Central African Republic: the Forgotten Conflict

As featured in Edition 38, available here.


BY ROSE BUXTON (3rd year - PAIS - Bath, UK)

In January, over one thousand trucks carrying food and medical supplies to a long-overlooked African country found themselves stuck outside the border, as militants attacked the country’s capital Bangui. Food prices skyrocketed, and its main water distributor was close to being unable to purify drinking water for Bangui’s one million inhabitants. This was just the most recent escalation in a conflict that has torn the Central African Republic (CAR) apart and forced almost a third of its population from their homes.


Violence as we know it first began in 2013, but it has much deeper roots. CAR secured independence from France in 1960, but suffered numerous autocratic rulers. Its first democratically elected leader was overthrown in 2003 in a coup led by François Bozizé, a high-ranking military official. In 2012, Bozizé was overthrown by the Seleka, a Muslim coalition of armed groups. Though the Seleka had foreign mercenaries in its ranks, many had significant local grievances. CAR contains many distinct communities; its south is more Christian, while the north has a mostly Muslim population and a history of political exclusion and economic hardship.


Under President Bozizé, two key sources of northern income had been imperilled through the centralising of the diamond industry and clamping down on smugglers. As such, many joined the Seleka out of frustration at poor economic conditions and perceived marginalisation. The group demanded the implementation of past government recommendations made to improve the country’s elections, the release of political prisoners, and financial compensation for rebels. The Seleka’s coup marked the first time in CAR’s history that the country’s Muslim population had held power.

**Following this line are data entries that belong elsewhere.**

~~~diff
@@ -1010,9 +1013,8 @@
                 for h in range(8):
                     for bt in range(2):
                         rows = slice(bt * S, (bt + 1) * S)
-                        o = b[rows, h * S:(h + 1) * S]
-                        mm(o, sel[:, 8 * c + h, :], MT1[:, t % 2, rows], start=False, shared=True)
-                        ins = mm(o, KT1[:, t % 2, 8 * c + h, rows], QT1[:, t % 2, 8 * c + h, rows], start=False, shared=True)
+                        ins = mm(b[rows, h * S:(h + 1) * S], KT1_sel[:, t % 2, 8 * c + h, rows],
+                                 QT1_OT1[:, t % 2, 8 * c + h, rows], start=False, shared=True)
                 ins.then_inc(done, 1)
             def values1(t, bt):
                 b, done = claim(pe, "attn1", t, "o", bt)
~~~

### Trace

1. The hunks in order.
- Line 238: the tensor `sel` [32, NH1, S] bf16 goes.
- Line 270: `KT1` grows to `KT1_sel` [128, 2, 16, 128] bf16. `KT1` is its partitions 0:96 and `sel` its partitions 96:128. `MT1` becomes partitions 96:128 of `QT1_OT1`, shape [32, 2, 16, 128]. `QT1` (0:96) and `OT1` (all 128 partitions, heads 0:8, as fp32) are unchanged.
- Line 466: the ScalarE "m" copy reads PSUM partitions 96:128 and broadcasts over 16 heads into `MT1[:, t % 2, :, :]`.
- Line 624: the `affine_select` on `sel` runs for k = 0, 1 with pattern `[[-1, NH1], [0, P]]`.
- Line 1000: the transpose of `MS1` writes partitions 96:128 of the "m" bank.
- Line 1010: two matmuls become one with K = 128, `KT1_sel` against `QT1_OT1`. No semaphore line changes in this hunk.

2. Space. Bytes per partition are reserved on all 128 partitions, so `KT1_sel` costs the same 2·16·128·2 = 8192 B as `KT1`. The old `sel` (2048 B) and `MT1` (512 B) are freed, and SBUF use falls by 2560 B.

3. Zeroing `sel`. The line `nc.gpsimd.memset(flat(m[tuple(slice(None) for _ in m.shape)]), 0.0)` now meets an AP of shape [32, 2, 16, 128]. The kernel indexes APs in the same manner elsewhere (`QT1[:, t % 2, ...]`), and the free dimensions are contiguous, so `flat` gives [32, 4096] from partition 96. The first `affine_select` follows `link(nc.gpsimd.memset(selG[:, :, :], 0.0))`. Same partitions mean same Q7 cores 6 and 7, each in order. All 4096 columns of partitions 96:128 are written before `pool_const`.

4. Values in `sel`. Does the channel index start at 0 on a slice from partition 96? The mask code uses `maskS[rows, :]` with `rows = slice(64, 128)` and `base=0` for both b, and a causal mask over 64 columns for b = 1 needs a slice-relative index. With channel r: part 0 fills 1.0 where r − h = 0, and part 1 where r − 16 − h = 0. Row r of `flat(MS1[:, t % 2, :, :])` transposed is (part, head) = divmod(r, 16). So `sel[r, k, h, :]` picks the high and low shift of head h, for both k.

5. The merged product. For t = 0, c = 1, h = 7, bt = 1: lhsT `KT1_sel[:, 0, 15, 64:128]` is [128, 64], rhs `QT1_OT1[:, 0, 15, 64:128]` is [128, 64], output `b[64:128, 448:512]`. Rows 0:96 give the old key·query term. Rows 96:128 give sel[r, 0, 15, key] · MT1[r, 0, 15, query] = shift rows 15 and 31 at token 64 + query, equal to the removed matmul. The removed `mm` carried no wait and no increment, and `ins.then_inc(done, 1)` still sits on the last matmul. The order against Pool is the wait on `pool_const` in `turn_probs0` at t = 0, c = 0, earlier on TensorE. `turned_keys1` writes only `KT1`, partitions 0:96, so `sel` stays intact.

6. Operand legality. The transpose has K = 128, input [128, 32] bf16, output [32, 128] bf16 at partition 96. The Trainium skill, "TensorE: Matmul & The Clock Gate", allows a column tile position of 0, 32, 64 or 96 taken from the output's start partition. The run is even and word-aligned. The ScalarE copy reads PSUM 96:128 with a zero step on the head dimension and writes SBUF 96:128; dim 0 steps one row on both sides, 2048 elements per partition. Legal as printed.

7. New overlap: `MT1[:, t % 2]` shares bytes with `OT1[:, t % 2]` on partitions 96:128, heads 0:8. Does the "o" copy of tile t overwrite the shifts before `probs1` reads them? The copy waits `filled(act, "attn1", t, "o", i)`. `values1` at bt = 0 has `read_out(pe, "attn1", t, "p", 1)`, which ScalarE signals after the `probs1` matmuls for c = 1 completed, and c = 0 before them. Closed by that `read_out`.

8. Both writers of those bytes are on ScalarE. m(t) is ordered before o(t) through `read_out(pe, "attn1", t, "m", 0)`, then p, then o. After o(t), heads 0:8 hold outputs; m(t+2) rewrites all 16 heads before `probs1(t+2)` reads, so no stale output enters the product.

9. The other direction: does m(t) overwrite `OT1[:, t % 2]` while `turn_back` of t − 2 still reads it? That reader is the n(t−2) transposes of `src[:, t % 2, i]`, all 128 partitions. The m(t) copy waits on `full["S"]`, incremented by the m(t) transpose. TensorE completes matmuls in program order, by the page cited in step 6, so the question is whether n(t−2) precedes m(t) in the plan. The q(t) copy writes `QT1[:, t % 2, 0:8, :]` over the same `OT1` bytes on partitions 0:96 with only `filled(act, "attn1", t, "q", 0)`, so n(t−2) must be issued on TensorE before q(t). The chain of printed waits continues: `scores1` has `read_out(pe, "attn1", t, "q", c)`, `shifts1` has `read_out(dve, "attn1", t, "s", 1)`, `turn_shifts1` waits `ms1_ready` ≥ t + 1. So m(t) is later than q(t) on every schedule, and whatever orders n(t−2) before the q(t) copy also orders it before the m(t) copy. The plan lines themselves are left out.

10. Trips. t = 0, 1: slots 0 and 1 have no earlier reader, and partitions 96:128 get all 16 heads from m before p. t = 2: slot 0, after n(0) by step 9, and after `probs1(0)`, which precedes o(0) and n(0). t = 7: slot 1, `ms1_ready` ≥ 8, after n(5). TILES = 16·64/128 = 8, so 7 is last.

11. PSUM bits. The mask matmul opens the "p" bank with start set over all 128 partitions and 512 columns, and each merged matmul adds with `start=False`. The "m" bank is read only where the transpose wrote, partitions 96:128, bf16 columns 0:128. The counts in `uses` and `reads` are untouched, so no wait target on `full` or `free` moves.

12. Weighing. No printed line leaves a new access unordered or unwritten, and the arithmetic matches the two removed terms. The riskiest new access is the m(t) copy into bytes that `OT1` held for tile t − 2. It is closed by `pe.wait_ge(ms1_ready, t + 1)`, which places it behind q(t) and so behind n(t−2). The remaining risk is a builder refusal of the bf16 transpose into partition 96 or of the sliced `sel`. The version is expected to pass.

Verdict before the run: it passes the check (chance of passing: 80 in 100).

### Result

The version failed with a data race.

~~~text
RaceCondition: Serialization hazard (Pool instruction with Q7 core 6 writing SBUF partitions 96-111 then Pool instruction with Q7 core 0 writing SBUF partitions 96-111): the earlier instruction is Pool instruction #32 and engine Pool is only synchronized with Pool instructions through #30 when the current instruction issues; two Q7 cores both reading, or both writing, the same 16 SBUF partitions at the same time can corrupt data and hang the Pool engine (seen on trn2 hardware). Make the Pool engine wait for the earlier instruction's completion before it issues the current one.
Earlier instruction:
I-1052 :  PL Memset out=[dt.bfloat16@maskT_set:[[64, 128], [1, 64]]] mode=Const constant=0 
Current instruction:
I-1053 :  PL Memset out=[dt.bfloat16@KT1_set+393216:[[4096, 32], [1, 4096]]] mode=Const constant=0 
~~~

In 2014, the UN warned that there was a high risk of genocide in the country, as the Seleka installed a president and began violent looting, raping, and murdering in southern CAR, and their leadership seemed to lose control. In response to the Seleka takeover, coalitions of Christian fighters, known as the anti-Balaka, emerged and began their revenge attacks against Muslims. Hundreds of thousands fled their homes.

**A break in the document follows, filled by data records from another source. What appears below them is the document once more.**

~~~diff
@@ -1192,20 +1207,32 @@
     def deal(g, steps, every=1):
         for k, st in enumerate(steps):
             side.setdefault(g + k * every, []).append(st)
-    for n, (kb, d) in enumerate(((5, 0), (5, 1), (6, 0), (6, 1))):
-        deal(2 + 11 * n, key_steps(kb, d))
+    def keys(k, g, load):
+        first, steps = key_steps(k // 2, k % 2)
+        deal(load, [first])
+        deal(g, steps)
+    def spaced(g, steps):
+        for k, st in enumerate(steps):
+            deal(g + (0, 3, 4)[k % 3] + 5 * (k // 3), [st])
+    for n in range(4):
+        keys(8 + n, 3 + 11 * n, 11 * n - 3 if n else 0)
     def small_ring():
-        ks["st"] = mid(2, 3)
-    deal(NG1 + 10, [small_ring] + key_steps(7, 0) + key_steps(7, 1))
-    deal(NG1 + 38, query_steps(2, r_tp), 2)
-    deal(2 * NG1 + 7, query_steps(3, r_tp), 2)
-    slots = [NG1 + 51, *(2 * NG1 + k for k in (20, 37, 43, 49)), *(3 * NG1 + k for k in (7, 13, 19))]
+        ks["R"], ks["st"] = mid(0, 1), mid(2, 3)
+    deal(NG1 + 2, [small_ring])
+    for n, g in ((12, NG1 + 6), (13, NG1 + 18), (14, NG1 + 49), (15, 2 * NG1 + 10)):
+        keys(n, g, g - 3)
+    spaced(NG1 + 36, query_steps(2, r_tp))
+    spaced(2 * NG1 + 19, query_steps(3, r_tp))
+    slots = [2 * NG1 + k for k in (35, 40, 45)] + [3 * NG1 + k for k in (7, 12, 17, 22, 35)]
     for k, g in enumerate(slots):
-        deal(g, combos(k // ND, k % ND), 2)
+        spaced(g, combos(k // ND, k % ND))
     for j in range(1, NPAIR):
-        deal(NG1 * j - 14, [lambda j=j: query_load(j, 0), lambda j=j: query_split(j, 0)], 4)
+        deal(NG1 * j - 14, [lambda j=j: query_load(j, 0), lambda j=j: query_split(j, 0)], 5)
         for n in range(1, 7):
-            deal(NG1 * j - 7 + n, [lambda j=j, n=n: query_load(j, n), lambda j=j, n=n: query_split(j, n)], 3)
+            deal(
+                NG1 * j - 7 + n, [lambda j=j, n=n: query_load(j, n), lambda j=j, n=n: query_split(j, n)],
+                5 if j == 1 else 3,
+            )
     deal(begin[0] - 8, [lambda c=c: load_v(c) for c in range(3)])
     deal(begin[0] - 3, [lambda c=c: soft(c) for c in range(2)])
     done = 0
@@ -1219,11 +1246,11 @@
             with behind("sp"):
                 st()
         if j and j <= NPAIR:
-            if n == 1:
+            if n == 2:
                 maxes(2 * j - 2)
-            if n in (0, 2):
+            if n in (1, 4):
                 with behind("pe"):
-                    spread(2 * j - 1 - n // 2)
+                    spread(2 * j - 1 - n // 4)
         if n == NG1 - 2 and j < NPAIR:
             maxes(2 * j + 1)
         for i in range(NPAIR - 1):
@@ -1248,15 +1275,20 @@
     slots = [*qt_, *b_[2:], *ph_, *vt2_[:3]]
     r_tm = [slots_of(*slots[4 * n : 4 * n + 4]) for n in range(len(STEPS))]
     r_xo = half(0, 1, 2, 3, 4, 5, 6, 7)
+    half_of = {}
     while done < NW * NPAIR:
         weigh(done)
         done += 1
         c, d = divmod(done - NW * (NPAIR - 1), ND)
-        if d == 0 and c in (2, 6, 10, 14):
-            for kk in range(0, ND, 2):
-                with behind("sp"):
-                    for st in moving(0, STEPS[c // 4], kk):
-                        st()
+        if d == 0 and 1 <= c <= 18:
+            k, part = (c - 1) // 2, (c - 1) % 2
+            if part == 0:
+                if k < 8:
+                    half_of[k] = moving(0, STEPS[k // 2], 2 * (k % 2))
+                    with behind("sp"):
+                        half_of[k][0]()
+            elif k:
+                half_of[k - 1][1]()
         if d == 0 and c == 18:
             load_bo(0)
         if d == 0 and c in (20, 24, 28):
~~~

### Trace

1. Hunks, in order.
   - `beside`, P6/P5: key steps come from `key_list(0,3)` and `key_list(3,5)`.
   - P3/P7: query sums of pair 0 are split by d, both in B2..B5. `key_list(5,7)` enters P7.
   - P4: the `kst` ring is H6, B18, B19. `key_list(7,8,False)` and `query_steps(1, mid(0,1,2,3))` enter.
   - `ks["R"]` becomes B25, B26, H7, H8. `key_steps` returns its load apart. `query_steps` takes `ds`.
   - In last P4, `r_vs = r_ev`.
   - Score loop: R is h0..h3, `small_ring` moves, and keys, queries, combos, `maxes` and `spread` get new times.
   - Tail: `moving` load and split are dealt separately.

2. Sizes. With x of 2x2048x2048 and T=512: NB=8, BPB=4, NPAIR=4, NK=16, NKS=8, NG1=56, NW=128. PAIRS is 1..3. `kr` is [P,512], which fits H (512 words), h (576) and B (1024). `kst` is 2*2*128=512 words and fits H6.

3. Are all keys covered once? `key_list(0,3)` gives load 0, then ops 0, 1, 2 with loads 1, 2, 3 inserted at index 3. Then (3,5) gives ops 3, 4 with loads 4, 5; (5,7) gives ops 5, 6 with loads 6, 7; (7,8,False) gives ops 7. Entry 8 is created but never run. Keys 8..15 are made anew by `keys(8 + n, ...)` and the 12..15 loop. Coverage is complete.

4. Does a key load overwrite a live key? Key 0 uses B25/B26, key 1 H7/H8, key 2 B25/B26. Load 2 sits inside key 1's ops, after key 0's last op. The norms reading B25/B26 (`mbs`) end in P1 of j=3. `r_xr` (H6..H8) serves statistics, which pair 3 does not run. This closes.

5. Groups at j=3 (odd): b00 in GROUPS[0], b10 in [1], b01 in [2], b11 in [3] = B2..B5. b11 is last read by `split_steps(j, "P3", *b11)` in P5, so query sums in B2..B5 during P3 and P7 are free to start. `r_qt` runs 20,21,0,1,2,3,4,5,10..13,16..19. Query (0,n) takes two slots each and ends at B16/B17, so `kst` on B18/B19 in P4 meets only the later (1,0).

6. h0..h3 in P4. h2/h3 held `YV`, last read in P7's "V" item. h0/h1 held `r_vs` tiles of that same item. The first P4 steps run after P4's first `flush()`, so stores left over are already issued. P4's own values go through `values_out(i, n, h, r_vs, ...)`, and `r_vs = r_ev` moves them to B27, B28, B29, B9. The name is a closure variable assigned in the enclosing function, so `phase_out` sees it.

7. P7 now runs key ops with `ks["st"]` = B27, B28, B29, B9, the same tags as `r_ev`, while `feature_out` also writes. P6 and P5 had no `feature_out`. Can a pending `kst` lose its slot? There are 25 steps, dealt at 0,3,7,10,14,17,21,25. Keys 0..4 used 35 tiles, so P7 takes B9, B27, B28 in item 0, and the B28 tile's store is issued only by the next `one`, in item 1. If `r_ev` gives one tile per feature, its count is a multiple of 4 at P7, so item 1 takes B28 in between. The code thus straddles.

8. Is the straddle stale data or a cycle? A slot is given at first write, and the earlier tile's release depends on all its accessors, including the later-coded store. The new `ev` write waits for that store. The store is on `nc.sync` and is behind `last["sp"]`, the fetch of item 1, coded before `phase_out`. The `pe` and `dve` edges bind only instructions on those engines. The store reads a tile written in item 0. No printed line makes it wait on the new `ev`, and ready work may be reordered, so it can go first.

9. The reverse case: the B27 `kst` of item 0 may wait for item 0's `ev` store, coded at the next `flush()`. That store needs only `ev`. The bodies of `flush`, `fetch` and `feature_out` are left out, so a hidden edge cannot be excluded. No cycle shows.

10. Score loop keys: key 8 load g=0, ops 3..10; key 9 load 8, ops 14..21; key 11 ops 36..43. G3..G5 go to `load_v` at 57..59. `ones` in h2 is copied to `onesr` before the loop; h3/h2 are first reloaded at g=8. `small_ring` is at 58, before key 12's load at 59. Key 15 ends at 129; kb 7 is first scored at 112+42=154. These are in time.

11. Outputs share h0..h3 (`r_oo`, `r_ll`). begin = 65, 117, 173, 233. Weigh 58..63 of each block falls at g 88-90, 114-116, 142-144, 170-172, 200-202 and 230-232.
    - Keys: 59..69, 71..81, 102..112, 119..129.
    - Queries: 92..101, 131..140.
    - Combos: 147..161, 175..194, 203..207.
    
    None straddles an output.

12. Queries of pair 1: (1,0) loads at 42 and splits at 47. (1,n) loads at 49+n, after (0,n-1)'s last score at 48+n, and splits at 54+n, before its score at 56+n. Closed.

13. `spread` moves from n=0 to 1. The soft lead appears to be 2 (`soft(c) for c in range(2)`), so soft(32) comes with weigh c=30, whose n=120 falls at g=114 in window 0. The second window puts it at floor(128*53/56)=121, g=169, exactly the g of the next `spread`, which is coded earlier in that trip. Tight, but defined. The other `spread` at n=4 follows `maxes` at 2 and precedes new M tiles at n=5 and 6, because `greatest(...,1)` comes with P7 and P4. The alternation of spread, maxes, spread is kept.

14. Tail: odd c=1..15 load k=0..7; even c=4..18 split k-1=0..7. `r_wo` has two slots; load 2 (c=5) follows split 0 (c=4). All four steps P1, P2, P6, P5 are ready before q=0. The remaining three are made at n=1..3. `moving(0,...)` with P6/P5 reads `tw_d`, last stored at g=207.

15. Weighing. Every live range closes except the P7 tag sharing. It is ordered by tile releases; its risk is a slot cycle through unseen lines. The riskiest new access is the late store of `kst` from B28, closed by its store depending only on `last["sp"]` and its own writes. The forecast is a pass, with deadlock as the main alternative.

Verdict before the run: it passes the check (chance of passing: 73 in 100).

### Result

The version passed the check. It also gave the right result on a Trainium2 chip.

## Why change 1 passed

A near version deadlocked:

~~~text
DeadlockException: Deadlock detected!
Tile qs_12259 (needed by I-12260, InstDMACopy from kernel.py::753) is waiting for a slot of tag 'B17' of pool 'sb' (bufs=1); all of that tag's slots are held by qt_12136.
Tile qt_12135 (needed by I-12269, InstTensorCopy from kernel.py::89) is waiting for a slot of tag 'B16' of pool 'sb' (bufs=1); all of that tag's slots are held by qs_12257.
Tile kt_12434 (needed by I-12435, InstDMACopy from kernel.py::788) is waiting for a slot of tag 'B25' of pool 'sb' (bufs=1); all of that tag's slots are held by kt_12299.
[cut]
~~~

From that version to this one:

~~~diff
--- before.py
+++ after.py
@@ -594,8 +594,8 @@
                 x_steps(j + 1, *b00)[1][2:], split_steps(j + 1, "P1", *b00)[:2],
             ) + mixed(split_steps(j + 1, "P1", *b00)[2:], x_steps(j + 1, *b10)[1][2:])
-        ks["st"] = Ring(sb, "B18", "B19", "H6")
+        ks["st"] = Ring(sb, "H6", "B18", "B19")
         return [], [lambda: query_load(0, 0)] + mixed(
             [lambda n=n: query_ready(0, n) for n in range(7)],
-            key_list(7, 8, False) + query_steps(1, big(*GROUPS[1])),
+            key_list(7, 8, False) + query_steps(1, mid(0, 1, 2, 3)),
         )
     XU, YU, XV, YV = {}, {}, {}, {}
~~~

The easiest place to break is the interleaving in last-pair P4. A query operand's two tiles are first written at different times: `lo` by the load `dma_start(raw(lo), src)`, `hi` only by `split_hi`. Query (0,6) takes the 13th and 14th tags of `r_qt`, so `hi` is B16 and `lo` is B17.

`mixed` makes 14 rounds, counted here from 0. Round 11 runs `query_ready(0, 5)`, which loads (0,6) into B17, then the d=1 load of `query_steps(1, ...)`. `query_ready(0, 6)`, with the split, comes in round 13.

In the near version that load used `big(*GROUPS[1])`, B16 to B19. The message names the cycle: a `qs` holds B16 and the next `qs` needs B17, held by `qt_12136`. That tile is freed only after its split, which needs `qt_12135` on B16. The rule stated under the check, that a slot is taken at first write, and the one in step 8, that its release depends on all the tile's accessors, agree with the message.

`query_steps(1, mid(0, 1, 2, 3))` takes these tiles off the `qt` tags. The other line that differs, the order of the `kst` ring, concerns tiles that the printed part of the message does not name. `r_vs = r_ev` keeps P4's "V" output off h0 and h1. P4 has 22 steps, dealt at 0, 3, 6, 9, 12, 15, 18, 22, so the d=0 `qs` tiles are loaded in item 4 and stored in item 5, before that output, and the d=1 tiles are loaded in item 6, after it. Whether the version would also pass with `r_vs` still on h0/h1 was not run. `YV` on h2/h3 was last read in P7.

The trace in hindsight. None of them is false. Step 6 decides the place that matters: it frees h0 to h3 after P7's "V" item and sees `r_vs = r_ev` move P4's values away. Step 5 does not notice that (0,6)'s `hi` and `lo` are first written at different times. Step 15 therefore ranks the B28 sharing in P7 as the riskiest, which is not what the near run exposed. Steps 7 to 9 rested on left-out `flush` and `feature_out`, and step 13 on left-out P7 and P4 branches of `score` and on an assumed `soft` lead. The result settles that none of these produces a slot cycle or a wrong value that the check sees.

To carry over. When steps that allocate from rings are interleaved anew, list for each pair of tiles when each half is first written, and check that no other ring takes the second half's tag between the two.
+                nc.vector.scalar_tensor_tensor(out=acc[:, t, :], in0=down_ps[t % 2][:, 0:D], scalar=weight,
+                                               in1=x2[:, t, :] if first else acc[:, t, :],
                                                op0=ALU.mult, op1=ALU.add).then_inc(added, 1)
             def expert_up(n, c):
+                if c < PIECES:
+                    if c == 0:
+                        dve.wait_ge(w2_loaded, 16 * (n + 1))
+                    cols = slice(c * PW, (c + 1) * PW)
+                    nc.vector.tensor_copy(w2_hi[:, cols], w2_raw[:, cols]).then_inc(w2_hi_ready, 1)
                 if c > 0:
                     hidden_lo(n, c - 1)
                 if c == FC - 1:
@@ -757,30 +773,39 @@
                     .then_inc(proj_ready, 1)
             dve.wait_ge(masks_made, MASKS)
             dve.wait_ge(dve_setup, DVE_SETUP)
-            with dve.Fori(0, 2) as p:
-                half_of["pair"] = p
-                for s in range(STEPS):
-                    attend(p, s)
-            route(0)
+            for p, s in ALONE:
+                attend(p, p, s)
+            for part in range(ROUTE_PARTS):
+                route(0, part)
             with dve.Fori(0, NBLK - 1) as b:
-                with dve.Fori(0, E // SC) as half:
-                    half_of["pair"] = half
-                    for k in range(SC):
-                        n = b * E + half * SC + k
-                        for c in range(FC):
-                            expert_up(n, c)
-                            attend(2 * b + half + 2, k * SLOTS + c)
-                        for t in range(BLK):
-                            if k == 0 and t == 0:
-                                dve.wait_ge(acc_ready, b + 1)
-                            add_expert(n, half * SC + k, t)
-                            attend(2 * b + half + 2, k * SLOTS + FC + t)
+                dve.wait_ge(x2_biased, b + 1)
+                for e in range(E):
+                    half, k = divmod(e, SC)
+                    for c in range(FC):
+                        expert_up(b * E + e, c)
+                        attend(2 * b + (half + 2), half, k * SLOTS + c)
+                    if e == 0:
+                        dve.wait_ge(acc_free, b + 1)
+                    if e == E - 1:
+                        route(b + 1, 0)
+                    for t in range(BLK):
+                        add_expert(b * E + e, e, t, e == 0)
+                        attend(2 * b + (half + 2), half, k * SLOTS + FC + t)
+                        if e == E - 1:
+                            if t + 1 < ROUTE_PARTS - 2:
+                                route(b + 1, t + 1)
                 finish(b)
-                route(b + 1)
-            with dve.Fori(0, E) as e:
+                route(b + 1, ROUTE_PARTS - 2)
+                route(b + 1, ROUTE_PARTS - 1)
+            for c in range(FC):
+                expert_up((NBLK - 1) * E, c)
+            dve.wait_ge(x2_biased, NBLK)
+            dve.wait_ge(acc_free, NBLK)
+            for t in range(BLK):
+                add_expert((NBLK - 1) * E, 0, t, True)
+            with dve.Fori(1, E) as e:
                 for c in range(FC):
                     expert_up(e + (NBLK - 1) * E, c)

Today, the conflict continues to rage. The Seleka coalition disbanded and split into new factions that continued to rampage throughout the country and fight over the control of vital resources. Part of their membership joined the Coalition of Patriots for Change (CPC), an alliance of formerly at odds rebel groups that has confounded analysts. The 2020 election saw renewed violence, with the CPC leading the blockade of Bangui and attacks on surrounding towns. To add to the confusion, Bozizé is considered to have been a founding member of the CPC in an attempt to retake power.


The number of different militias makes it difficult for peace accords to stick. CAR has had numerous peace agreements, and the current one is extremely fragile. Divided parties complicate negotiations, and many groups have little interest in coming to the table. In some cases, their control of mines or strategic trading and herding routes is a disincentive to peace, as it would mean lost income. Similarly, signatories of peace accords have continued to carry out atrocities, meaning many Central Africans view them as a shield for militia violence.


Elections have a long history of spurring attacks if voting seems exclusionary. Much of CAR is without roads, and what network it does have is poorly maintained. Without roads, people cannot get to polling stations to cast their vote. Additionally, threats of violence kept many others away, despite the presence of peacekeepers.


The international reaction has been muted, and has largely focused on military support. The UN maintains a peacekeeping mission (MINUSCA) along with Rwandan stabilisation forces. There is no doubt that the presence of these troops is necessary, as the fragility of government control in CAR means that military pressure is vital for negotiations and to prevent a civil war. However, this is not a permanent solution. Further militarisation does not cool intercommunal tensions. Russia provides military advisors to CAR’S government, but mercenaries linked to the country have been widely accused of complicity in atrocities. Current elected President Faustin-Archange Touadéra’s support is largely from MINUSCA, fuelling disillusionment in rural impoverished communities.


Above all, CAR needs reconciliation. Though this might be considered a simplistic buzzword, there is no hope of a permanent peace without genuine breaks from past exclusionary politics and inclusion of both Muslims and Christians in government. Civilians desperately need their concerns heard by authorities to address the disenfranchisement at the root of this violence. Regional partners must step forward to mediate dialogues. This conflict needs investment and economic development to solidify a peace. International observers can no longer justify looking away from this forgotten conflict.